__Task requirements__
Using the data below, show every line where the word "else" occurs.

__Records provided__
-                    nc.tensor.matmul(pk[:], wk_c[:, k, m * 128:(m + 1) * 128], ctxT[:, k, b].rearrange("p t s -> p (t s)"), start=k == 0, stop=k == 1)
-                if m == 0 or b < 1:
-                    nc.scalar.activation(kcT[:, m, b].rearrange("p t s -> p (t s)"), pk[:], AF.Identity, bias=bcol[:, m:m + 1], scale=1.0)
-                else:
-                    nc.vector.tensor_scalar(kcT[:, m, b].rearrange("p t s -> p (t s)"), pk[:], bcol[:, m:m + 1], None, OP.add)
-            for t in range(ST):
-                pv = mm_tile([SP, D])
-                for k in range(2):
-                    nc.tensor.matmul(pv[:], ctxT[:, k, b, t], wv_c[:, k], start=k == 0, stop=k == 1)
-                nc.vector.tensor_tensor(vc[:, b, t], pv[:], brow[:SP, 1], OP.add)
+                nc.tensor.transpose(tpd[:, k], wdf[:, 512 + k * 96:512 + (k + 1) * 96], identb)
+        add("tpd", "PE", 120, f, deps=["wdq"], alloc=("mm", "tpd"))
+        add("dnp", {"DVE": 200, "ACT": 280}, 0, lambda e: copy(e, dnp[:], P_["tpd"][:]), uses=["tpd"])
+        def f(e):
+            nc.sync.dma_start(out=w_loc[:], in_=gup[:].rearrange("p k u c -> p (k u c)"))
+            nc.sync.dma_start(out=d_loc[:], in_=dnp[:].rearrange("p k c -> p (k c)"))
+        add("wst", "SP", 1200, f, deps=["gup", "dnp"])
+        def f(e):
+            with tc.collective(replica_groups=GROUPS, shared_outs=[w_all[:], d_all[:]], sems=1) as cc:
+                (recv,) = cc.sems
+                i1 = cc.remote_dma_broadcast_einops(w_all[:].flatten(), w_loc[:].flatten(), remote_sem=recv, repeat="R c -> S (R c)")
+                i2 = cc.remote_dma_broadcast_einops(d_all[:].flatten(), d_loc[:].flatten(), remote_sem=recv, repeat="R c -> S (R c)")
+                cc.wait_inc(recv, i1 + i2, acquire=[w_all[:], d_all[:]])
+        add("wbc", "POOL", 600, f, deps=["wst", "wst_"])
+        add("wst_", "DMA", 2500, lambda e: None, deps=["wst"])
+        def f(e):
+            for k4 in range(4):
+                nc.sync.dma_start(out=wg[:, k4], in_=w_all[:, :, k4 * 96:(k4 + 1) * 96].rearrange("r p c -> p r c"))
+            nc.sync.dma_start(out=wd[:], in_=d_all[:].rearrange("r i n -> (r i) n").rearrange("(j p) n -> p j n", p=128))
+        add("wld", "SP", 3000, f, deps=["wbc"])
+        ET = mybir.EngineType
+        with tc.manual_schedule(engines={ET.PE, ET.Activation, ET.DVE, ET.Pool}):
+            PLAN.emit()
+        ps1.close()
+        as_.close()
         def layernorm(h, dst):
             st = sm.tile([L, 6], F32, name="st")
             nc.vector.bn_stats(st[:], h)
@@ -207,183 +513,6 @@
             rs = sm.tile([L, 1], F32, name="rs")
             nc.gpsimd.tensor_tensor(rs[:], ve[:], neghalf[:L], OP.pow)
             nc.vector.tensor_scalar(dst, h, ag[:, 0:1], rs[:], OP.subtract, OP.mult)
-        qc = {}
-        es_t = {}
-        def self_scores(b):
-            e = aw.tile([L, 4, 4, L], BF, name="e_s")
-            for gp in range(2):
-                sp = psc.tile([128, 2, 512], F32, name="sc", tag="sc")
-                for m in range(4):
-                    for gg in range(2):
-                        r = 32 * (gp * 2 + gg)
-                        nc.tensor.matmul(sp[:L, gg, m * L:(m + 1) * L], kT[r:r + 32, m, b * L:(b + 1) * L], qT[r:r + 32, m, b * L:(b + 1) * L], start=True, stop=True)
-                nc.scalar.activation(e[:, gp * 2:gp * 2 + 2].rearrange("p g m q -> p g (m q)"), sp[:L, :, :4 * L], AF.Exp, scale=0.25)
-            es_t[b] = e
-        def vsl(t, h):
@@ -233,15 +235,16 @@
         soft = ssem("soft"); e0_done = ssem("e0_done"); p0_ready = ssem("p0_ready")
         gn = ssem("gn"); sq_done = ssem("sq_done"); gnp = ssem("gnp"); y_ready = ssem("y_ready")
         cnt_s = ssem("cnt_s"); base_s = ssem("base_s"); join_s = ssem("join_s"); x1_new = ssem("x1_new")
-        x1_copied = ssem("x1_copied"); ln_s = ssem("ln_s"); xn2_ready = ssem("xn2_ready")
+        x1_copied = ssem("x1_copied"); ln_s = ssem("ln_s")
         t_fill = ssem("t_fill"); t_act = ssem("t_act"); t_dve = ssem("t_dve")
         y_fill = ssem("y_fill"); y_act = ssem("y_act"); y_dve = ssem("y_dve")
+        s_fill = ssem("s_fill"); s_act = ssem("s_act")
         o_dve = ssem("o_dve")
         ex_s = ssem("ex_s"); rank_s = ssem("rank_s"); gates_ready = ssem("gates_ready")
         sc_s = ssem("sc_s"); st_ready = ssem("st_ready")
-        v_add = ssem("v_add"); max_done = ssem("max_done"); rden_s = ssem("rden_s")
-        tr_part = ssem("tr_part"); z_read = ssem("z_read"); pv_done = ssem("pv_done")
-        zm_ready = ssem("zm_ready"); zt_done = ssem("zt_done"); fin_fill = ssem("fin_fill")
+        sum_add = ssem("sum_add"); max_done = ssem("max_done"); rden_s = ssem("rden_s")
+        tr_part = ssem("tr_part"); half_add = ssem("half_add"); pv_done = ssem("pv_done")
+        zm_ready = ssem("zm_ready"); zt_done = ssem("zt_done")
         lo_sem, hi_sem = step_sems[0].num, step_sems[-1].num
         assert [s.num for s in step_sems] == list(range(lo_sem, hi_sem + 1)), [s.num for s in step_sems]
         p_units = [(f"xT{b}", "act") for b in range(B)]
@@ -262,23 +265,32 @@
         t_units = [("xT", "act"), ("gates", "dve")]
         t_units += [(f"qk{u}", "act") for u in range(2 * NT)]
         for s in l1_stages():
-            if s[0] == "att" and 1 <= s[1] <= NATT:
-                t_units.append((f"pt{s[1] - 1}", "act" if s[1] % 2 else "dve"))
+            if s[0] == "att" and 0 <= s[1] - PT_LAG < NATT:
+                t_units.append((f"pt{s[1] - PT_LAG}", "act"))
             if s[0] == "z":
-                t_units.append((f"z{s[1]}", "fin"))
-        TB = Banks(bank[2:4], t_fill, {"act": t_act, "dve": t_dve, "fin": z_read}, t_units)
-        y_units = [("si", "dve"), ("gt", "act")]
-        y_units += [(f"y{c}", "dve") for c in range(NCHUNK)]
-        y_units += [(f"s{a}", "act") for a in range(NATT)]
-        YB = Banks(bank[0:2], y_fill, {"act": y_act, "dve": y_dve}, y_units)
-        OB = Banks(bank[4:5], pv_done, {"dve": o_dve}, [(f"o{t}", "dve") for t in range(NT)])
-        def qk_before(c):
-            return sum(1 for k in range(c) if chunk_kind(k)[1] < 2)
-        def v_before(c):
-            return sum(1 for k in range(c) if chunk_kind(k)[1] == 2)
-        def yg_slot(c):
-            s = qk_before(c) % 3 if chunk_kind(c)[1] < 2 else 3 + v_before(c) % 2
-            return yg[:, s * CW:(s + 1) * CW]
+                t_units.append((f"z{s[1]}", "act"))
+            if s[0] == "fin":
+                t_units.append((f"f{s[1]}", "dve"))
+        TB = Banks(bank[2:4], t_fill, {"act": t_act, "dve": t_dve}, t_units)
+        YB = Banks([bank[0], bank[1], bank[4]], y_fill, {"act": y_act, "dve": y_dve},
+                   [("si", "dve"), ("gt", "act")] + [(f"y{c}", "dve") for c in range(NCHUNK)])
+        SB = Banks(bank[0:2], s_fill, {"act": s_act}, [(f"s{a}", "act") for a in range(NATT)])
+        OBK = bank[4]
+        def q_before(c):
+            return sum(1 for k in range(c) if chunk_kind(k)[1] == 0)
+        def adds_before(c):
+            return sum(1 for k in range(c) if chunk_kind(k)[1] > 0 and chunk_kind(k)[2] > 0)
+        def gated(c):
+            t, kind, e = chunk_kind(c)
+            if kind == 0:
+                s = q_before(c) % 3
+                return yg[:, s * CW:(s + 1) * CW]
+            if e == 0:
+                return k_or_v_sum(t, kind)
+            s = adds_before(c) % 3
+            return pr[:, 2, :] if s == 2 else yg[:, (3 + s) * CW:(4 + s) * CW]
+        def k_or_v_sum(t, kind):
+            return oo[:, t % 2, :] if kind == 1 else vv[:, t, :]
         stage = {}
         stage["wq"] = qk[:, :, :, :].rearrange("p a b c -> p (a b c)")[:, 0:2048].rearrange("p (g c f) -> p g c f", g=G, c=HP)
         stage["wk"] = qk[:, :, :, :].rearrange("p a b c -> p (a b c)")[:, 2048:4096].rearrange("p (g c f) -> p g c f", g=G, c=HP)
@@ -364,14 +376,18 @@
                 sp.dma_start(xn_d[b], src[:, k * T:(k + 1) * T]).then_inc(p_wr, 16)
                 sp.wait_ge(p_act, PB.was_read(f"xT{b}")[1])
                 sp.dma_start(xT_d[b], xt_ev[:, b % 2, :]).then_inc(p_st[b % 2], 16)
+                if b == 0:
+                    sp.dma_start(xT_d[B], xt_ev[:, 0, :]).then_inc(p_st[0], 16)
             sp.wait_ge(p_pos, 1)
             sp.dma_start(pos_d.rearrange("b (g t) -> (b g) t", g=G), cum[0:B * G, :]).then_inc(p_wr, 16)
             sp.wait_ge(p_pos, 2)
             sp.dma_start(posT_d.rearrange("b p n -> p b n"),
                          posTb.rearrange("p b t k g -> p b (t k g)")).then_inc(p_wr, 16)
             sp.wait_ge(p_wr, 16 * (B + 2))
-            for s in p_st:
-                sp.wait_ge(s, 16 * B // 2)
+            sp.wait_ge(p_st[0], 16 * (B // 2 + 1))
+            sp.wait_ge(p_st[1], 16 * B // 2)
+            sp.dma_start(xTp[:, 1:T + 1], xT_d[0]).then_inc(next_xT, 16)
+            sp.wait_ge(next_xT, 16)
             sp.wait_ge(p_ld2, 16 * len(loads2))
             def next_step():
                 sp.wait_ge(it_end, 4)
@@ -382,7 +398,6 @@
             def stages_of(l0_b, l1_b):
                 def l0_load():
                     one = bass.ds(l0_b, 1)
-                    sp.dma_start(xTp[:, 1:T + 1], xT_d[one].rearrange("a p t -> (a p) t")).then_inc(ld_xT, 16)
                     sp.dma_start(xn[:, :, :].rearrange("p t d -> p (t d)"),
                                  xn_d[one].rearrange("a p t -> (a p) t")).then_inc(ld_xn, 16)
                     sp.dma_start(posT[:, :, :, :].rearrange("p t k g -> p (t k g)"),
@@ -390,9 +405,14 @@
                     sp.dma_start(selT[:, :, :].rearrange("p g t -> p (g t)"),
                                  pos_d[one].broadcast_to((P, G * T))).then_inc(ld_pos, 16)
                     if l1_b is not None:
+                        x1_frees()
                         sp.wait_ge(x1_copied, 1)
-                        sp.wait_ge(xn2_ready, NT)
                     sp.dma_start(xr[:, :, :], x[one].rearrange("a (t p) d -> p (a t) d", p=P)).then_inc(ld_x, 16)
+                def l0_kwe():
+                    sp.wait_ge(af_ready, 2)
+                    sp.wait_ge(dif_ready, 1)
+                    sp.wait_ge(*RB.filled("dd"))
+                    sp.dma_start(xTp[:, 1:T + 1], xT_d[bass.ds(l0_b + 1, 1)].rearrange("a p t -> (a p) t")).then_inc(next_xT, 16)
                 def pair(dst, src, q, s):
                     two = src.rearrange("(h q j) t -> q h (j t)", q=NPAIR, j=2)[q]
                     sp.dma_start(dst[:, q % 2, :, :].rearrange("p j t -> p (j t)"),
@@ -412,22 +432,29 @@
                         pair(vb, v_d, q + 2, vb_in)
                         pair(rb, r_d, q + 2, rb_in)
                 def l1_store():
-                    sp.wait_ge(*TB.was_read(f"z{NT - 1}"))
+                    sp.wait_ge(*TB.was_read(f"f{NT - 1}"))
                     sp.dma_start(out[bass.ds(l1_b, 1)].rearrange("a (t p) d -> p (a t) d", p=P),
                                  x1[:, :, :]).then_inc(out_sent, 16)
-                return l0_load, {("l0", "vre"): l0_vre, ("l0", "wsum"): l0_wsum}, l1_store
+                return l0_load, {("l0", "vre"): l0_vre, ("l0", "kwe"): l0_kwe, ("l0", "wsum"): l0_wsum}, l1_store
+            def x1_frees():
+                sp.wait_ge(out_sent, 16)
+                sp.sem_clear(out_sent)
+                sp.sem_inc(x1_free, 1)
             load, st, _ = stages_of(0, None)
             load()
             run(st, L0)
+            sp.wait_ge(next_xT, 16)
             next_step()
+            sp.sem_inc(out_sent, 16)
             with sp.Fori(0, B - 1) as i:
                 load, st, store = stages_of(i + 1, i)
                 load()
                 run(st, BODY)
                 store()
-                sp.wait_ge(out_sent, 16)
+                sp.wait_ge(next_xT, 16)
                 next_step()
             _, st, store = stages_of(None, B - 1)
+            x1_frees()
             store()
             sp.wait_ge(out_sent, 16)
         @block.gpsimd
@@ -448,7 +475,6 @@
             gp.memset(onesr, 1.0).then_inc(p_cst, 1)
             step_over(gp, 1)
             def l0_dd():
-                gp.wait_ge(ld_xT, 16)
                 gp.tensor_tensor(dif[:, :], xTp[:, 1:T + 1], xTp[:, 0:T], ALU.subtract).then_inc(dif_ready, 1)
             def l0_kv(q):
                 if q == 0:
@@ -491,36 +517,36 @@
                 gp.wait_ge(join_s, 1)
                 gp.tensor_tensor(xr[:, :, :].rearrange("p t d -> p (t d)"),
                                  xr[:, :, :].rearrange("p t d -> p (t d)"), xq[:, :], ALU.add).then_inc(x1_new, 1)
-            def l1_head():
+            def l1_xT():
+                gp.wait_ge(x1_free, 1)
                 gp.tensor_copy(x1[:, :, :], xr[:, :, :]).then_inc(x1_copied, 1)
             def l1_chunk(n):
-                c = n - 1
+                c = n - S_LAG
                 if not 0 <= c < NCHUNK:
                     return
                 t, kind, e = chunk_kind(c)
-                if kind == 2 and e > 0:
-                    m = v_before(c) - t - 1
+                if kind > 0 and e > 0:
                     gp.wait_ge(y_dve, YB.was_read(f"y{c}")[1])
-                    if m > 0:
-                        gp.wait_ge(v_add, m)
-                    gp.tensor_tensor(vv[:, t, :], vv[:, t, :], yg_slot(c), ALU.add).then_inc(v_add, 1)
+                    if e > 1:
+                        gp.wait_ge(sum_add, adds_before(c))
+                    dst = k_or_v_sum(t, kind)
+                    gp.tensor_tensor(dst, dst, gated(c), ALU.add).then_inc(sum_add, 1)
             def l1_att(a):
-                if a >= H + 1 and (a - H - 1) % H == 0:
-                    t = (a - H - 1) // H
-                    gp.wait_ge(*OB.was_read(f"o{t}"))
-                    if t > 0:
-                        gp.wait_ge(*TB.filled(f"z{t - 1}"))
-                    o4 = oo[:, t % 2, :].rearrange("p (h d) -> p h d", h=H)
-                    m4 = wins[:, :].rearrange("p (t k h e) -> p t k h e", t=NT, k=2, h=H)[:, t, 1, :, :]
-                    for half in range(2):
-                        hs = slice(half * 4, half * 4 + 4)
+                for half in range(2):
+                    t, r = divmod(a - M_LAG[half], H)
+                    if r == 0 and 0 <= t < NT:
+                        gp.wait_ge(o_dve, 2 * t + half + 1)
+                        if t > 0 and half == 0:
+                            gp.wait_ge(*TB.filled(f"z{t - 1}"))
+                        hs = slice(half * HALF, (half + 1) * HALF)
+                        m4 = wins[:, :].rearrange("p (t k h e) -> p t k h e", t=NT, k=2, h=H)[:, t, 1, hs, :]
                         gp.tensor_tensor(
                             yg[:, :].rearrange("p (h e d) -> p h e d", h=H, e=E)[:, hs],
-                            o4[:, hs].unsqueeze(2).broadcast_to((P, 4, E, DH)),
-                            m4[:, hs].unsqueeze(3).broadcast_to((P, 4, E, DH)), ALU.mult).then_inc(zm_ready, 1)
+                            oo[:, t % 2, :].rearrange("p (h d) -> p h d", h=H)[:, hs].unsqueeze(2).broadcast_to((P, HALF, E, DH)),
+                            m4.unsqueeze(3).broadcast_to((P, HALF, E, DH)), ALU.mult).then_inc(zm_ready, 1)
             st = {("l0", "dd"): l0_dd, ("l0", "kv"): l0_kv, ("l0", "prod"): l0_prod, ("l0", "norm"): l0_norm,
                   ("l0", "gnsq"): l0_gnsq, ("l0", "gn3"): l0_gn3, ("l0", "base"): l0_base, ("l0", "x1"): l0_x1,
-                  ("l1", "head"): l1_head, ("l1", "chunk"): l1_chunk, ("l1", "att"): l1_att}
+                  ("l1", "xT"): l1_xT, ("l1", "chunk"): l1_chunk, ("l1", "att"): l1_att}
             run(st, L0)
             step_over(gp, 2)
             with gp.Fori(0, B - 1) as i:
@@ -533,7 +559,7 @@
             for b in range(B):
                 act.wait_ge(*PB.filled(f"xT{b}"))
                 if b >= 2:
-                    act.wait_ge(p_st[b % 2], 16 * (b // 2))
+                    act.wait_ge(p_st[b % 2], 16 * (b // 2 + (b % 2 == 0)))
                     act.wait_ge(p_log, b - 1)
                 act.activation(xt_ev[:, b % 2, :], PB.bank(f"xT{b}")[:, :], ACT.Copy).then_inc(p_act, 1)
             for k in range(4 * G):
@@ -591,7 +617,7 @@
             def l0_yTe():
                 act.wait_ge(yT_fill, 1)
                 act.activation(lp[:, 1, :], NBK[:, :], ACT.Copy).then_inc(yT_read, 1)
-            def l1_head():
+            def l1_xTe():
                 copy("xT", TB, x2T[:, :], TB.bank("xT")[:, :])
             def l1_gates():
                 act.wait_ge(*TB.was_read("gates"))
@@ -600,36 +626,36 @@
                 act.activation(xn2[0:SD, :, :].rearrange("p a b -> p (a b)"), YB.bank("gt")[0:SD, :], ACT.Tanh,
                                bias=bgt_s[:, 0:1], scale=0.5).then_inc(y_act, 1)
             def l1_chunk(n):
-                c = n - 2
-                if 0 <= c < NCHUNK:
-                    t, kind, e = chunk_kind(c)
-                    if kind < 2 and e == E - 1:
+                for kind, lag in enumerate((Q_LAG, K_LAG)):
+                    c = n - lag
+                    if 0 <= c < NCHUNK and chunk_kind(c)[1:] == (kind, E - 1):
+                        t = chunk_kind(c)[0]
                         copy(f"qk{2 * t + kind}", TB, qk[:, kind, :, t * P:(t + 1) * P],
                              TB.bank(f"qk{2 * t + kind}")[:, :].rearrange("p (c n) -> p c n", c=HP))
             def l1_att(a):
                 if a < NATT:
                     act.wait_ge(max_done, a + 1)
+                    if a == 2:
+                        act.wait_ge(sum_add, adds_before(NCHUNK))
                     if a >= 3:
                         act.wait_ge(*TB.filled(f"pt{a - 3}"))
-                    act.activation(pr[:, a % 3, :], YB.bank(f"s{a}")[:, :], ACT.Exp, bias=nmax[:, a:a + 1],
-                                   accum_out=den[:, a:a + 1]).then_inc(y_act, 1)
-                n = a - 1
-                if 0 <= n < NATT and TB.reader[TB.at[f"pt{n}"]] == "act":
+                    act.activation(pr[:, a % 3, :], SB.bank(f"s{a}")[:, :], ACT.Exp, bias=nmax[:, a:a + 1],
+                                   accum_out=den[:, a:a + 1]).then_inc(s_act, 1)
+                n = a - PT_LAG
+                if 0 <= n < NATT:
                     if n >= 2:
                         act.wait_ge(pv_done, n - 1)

__Answer__
-                else:
-                t_units.append((f"pt{s[1] - 1}", "act" if s[1] % 2 else "dve"))
-            s = qk_before(c) % 3 if chunk_kind(c)[1] < 2 else 3 + v_before(c) % 2
+            return pr[:, 2, :] if s == 2 else yg[:, (3 + s) * CW:(4 + s) * CW]
+            return oo[:, t % 2, :] if kind == 1 else vv[:, t, :]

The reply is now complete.